— Par les tripes du pape ! Mais c’est lui ! En avant !

Menant son monde à un train d’enfer, il fut sur le passage de la charrue en quelques secondes. Arrivé là, il retint son cheval, sauta à terre et courut vers l’homme attelé qu’il prit dans ses bras en clamant :

— Thomas ! Thomas, mon fils ! C’est bien toi ! Enfin je te retrouve !

Et de l’embrasser sans se soucier de sa crasse et de ses méchants habits - un sarrau et une culotte trop courte. Le garçon, cependant, ne lui rendit pas son accolade.

— Je vous demande pardon, Monsieur, mais est-ce que nous nous connaissons ?

Sa joie retombée d’un seul coup, Hubert l’écarta et le tint à bout de bras.

— Thomas ! Tu ne me reconnais pas ? Moi, ton père ? fit-il en dévisageant avec angoisse cette figure métamorphosée.

— Je vous avais prévenu, Monsieur le baron, intervint Gratien qui les avait rejoints. Moi non plus, il ne m’a pas reconnu. J’espérais pourtant que vous...

Le paysan déjà s’interposait, l’œil mauvais.

— Hé là, mes gaillards ! Qu’est-ce que vous lui voulez à mon Colin ?

C’était un petit homme râblé, aussi large que haut, avec, sous un chaume gris couvert d’un bonnet crasseux, une figure où rien n’avait l’air à sa place. Il avait une grande bouche qui devait savoir rire mais qui, dans l’instant présent, ressemblait surtout à celle d’un brochet qui voit filer sous son nez le goujon dont il comptait faire son déjeuner. Et son œil jaunâtre n’avait rien de rassurant. Cependant, le baron choisit de se montrer conciliant.

— Votre Colin? Il doit y avoir erreur quelque part.

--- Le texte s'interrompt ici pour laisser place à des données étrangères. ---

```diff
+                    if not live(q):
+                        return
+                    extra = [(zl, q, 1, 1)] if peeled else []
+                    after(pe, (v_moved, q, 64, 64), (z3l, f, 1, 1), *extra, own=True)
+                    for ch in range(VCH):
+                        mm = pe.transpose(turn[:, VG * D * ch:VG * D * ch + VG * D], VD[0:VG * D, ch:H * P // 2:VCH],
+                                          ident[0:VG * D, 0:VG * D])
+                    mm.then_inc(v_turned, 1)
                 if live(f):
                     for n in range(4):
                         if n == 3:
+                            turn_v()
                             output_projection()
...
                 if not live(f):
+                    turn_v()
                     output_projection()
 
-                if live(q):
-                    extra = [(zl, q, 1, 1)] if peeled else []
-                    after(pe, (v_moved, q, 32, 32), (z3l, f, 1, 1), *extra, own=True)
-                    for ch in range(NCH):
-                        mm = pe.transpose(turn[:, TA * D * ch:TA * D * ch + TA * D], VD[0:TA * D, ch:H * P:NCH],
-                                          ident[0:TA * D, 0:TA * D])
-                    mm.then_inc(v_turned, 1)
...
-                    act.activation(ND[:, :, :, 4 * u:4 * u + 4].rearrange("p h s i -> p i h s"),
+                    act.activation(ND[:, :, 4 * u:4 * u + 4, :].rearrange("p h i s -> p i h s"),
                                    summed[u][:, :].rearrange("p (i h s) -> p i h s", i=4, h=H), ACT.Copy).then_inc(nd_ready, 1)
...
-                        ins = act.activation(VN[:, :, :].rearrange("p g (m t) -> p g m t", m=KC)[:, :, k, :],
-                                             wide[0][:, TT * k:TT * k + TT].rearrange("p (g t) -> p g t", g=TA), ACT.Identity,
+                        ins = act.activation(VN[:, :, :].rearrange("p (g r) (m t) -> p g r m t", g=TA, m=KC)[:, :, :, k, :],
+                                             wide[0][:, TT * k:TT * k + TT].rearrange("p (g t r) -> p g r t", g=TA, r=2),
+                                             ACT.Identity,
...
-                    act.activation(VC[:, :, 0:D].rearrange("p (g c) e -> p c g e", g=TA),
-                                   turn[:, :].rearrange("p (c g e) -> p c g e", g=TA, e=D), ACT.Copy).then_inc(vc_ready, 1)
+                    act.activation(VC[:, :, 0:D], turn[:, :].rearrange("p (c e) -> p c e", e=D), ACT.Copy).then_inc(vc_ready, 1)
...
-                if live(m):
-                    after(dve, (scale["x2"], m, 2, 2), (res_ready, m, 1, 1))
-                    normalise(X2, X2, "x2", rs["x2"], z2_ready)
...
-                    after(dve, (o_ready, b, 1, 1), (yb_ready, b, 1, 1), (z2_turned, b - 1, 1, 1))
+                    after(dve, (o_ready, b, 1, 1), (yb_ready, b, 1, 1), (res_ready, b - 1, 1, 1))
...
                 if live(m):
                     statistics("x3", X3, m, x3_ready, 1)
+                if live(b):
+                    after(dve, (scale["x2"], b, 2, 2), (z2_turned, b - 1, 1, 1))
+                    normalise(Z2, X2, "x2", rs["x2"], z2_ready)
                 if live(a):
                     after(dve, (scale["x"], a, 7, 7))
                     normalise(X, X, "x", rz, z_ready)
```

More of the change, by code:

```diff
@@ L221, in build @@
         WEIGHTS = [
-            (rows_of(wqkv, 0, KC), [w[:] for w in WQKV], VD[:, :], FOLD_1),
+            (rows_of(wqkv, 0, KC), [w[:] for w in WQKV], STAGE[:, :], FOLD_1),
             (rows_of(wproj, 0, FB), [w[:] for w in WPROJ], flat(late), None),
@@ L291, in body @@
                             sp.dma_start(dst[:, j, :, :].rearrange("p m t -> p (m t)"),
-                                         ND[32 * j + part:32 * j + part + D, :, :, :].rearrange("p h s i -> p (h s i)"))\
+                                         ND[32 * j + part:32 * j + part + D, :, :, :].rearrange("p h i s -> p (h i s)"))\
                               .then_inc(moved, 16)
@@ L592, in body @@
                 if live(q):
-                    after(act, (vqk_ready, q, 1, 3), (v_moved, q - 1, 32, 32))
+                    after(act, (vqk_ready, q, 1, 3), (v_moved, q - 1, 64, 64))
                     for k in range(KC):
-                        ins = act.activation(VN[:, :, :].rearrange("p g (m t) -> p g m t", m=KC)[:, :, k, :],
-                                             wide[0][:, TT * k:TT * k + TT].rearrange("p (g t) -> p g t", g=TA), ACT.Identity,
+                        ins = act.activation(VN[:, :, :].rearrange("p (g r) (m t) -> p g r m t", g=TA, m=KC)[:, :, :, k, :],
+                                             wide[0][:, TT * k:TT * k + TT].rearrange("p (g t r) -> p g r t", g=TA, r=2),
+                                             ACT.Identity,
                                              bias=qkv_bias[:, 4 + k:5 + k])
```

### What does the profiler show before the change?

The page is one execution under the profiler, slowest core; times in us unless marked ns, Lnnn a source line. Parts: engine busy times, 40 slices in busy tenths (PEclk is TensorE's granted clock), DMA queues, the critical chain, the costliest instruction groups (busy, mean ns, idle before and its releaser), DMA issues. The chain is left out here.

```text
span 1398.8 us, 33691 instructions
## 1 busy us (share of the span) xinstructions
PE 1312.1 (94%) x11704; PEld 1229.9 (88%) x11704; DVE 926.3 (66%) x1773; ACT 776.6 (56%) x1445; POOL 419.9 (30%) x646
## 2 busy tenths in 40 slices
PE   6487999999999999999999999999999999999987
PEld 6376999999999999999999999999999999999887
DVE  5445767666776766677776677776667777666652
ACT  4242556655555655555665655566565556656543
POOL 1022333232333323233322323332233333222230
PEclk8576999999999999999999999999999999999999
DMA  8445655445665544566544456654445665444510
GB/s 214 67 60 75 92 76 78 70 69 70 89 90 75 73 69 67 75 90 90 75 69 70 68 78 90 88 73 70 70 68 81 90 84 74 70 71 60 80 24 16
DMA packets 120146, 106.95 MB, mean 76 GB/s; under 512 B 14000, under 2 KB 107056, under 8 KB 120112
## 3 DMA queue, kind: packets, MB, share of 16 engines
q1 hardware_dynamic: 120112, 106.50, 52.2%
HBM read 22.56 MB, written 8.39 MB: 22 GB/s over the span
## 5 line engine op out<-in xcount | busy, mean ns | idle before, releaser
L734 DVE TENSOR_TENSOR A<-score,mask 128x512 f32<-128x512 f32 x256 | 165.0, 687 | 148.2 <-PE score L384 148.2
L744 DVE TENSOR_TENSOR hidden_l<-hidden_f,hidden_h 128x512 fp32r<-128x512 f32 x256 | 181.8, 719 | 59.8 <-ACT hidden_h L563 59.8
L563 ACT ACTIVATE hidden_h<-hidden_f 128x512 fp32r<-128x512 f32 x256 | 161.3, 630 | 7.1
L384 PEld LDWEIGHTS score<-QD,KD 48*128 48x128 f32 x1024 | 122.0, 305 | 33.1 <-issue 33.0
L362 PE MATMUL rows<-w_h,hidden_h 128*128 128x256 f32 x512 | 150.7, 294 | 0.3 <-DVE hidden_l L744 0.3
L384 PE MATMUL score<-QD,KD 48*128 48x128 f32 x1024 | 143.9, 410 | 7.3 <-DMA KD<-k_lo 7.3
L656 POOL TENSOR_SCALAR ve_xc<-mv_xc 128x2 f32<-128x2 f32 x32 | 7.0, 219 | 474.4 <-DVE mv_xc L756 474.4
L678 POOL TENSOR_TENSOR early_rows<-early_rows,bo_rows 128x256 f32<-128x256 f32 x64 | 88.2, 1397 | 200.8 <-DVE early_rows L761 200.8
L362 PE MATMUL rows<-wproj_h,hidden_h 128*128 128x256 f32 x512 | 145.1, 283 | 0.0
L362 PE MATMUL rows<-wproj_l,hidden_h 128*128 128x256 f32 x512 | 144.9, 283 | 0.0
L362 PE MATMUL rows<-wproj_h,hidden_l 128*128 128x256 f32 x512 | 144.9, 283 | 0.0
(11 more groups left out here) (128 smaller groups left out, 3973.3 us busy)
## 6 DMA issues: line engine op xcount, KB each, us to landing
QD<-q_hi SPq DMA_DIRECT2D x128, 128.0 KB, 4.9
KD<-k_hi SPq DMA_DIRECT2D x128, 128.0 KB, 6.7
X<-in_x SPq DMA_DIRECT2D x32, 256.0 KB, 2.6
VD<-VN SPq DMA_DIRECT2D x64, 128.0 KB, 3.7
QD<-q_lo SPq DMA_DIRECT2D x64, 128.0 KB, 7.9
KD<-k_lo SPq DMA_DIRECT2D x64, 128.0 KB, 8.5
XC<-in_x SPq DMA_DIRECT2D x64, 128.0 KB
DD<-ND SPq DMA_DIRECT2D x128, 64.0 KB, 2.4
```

Je sais qu’il a perdu la mémoire mais pas moi et j’affirme qu’il est mon fils !

— Vous r’semble guère, rétorqua l’autre, goguenard.

—En effet, il ressemble davantage à son aïeul Enguerrand de Courcy ! Et il n’en demeure pas moins que je suis, moi, le baron Hubert de Courcy, et que celui-là s’appelle Thomas de Courcy !

— Et si, moi, j’aime mieux l’appeler Colin ?

Hubert avait usé toutes ses bonnes résolutions et aussi sa patience.

— Il pourrait t’en cuire, bonhomme !

Il avait mis l’épée à la main et l’autre poussa des cris d’orfraie en se réfugiant derrière le soi-disant Colin, mais le baron se contenta de lancer l’arme au jeune homme qui l’attrapa au vol d’un geste machinal.

— Voyons si tu as oublié ça aussi ! Une rapière, compagnons, ajouta-t-il en tendant une main vers ses hommes sans bouger davantage. En garde ! Tonna-t-il, et Thomas, par réflexe, prit la position mais, aussitôt, l’abandonna.

— Si vous dites que vous êtes mon père, Monsieur le baron, je ne peux croiser le fer avec vous !

— Ne fait pas l’idiot, Colin ! Allonge-lui un bon coup ! Tu sais que tu es mon neveu et que...

— Je ne sais rien du tout. Je ne me souviens ni de mon nom, ni de ma vie" passée. C’est vous qui m’avez appris que j’étais votre neveu et que je m’appelais Colin !

— Bizarre tout de même, bonhomme, ironisa Hubert. Un paysan qui vouvoie son oncle et qui lui donne du Monsieur? Une vraie rareté !...

— Peut-être mais ça ne change rien à la chose. C’est bien l’fils de mon frère Aubin... En plus, j’ai besoin de lui !

— Pour traîner une charrue comme un bestiau, lui qui est lieutenant aux chevau-légers de Sa Majesté le roi Louis, treizième du nom ? Désolé mais je l’emmène ! Ceci devrait te consoler, conclut-il en lançant quelques pièces d’or aux pieds du paysan... qui se hâta de les ramasser mais se mit à hurler :

— Nous, on appartient à M’sieur l’prince de Condé et vot’roi on en a rien à faire ! Parc’que bientôt ça s’ra Monsieur le Prince notre roi ! A moi, manants !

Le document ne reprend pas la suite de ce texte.